Même dans des circonstances éprouvantes, voire intolérables, Hopkins et Mandelstam ont en commun de continuer à croire à la puissance des ressources de leur langue maternelle respective, et d’y exprimer se réjouir à la fois de la vie même, de leur liberté ne serait-ce qu’intérieure pour Mandelstam, et du langage poétique. La poésie de chacun respire le calme de la maîtrise et de l’autorité poétique. Enfin, silence en poésie rime surtout avec présence. La poésie de chacun des poètes dont j’ai parlé est habitée par ce que David Le Breton dans son ouvrage « Du silence » appelle « une qualité de présence » : ce n’est d’ailleurs pas pour rien que René Gallet a intitulé son  livre sur Hopkins Excès de présence. David Le Breton écrit : « La qualité de présence dispense de toute parole superflue, mais elle confère aussi un sentiment renouvelé de vivre, elle est dispensatrice de sens[22]. »

 

 


[1] Cet article reprend l’essentiel d’une communication faite lors de la journée d’étude « Représentations du silence », qui a eu lieu le 6 décembre 2012 à l’université d’Artois, au sein du laboratoire Textes et Cultures EA 4028, dans l’axe de recherche « Translittéraires ». Cette journée a été excellemment organisée par Jaël Grave, que je remercie vivement ici.

[2] Jean-Louis Chrétien, Saint Augustin ou les actes de parole, Paris : PUF, 2002, 91-104.

[3] Cf.  l’essai de Geoffrey Hill, ‘Language, Suffering and Silence’ in Collected Critical Writings, Oxford: Oxford University Press , 2008, 394-407; voir plus particulièrement 395-399.

[4] V. René Gallet, G. M. Hopkins ou l’excès de présence, FAC-éditions, Paris, 1984, 20.

[5] Rainer Maria Rilke, Lettres à un jeune poète, trad. Bernard Grasset et Rainer Biemel, Grasset : Paris, 1937, 34.

[6] Gerard Manley Hopkins, Poèmes/Poems, Jean-Georges Ritz (trad., introd. et notes), Aubier – collection bilingue, Paris, 1980, 103.

[7] Ibid., 91. Le premier vers cité se lit anglais : « Where the green swell is in the havens dumb ».

[8] Gallet, op. cit., 24.

[9] Ibid.

[10] Gerard Manley Hopkins, Poèmes accompagnés de proses et de desseins, choix et traduction de Pierre Leyris, Paris : Seuil, 1980, 45-46.

[11] Gerard Manley Hopkins, Letters to Bridges, 219.

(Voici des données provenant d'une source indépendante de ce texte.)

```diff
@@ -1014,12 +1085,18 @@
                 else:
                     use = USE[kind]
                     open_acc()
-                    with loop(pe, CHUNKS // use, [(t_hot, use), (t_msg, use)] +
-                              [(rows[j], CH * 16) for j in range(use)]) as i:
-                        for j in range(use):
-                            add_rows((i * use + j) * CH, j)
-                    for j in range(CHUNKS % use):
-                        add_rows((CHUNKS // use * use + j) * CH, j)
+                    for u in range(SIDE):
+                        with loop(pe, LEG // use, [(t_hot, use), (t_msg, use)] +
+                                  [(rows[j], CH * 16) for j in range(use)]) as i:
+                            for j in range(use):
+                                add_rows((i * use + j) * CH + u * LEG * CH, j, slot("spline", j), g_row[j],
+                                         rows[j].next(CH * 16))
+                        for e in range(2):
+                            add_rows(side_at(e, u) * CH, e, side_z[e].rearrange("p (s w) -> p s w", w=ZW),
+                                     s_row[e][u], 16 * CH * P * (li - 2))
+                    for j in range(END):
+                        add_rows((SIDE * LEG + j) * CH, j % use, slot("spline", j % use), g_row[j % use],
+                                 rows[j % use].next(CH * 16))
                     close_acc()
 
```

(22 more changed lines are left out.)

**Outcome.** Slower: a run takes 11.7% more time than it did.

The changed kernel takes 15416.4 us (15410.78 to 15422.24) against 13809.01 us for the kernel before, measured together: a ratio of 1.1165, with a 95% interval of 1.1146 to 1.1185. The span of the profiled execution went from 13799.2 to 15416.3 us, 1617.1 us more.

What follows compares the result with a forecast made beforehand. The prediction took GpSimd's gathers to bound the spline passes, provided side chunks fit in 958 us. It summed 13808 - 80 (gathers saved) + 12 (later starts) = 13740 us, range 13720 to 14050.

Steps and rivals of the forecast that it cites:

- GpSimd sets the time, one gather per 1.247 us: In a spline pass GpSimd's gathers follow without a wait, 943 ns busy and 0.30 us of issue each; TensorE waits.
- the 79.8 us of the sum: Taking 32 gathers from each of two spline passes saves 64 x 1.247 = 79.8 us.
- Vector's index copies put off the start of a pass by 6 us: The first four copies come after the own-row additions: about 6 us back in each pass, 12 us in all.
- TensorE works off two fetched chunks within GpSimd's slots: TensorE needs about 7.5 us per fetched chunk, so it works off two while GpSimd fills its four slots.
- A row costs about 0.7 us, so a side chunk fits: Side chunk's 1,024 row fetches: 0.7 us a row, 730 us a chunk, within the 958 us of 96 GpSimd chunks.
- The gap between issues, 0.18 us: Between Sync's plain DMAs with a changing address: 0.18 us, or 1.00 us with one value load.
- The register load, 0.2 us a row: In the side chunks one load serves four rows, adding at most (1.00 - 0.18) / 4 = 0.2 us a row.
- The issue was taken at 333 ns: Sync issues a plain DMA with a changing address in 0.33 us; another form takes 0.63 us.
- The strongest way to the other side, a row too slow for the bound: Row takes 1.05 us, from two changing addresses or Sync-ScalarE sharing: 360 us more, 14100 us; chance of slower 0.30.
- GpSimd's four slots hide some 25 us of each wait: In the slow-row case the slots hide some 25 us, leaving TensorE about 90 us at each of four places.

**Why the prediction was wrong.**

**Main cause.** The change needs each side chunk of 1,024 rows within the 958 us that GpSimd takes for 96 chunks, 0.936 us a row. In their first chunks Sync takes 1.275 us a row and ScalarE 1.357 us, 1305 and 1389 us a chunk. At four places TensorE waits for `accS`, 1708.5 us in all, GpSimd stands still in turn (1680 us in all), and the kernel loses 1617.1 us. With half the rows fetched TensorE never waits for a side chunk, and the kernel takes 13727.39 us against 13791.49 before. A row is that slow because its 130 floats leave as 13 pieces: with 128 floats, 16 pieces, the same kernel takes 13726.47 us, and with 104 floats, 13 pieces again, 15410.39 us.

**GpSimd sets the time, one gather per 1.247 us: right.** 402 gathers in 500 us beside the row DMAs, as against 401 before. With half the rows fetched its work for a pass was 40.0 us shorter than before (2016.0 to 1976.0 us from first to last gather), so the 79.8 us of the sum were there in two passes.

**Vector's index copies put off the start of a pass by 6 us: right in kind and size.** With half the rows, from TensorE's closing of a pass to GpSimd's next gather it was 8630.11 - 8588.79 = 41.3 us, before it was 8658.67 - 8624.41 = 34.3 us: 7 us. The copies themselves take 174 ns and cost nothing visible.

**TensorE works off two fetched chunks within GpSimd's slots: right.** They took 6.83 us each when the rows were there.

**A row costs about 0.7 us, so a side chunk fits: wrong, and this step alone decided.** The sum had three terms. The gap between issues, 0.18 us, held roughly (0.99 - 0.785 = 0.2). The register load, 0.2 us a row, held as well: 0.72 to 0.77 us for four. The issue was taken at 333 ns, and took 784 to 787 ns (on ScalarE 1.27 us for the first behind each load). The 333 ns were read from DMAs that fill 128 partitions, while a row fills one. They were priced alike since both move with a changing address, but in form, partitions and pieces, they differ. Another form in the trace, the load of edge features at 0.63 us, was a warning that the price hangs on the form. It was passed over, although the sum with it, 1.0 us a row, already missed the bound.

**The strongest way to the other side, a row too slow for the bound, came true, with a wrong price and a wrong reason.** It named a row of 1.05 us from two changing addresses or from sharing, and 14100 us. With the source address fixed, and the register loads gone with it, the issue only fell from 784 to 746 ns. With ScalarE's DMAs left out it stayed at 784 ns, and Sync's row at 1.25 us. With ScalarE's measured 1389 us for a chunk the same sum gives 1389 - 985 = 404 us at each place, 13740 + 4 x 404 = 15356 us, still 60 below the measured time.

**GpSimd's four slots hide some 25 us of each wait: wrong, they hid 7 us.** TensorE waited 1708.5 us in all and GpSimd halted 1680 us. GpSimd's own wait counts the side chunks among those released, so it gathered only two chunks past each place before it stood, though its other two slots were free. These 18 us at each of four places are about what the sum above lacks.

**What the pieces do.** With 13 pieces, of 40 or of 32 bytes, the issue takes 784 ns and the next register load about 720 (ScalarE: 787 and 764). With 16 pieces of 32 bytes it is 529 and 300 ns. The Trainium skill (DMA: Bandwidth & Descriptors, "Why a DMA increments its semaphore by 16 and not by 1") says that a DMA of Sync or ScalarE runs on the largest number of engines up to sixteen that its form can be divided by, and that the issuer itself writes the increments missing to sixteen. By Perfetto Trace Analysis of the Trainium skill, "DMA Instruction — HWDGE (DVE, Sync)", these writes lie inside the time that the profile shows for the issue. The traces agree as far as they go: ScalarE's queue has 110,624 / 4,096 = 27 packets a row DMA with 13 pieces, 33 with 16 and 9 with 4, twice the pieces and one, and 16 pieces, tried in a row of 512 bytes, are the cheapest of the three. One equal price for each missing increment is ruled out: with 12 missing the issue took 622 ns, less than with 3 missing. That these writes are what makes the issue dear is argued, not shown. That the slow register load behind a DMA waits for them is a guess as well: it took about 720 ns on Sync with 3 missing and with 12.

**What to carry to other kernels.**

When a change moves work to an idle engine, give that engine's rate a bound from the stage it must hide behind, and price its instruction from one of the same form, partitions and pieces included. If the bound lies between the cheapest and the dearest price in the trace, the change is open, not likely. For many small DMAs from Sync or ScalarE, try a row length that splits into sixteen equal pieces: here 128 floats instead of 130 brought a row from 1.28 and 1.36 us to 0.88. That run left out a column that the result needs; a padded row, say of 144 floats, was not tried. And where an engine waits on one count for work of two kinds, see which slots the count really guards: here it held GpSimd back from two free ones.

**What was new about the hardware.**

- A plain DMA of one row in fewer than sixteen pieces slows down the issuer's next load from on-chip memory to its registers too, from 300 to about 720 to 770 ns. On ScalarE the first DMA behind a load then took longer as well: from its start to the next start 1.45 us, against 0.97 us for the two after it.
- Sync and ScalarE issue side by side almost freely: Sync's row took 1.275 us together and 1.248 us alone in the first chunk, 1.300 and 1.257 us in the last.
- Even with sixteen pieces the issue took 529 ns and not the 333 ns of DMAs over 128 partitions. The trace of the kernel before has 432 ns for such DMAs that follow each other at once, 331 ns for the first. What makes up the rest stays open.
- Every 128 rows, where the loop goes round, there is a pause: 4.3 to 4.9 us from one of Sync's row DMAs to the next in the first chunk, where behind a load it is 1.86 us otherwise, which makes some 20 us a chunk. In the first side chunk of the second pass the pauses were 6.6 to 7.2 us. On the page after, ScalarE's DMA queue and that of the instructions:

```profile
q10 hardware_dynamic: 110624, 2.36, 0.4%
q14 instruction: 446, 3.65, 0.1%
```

[12] G. M. Hopkins, Le Naufrage du Deutschland suivi de Poèmes gallois, Sonnets terribles, trad. René Gallet, présenté par G. Hill, Paris: Orphée: La Différence, 1991, 91.

[13] Gerard Manley Hopkins, Carnets – Journal, Lettres, op. cit., p. 218 (traduction légèrement modifiée).

[14] Trad. de René Gallet, G. M. Hopkins ou l’excès…, 192-193. On n’est pas surpris d’apprendre que l’un des jets précédents du poème contenait le mot de « silence », mais Hopkins ne l’incorpore pas dans un vers entier.

[15] Traduction modifiée de Philippe Jaccottet, in Revue des Belles-Lettres, n° 3-4/1980 (Cahier Mandelstam ; ci-après RBL), 109, en lisant la version anglaise de Clarence Brown et W. S. Merwin, Osip Mandelstam, Selected Poems, Penguin : Harmondsworth, 1977, 108 (1973).

[16] Cf. Nadezhda Mandelstam, Hope Against Hope: A Memoir, Max Hayward (trad.), Penguin : Harmondsworth, 1983 (1970), 122-123.

[17] Cf. l’introduction de Clarence Brown de Osip Mandelstam, Selected Poems, Clarence Brown, W. S. Merwin (trad.), Penguin: Harmondsworth, 1977 (1973).

[18] RBL 65.

[19] RBL 27.

[20] RBL 75 (trad. légèrement modifiée).

[21] RBL 39.

[22] David Le Breton, Du silence, Métailié, Paris, 1997, 230.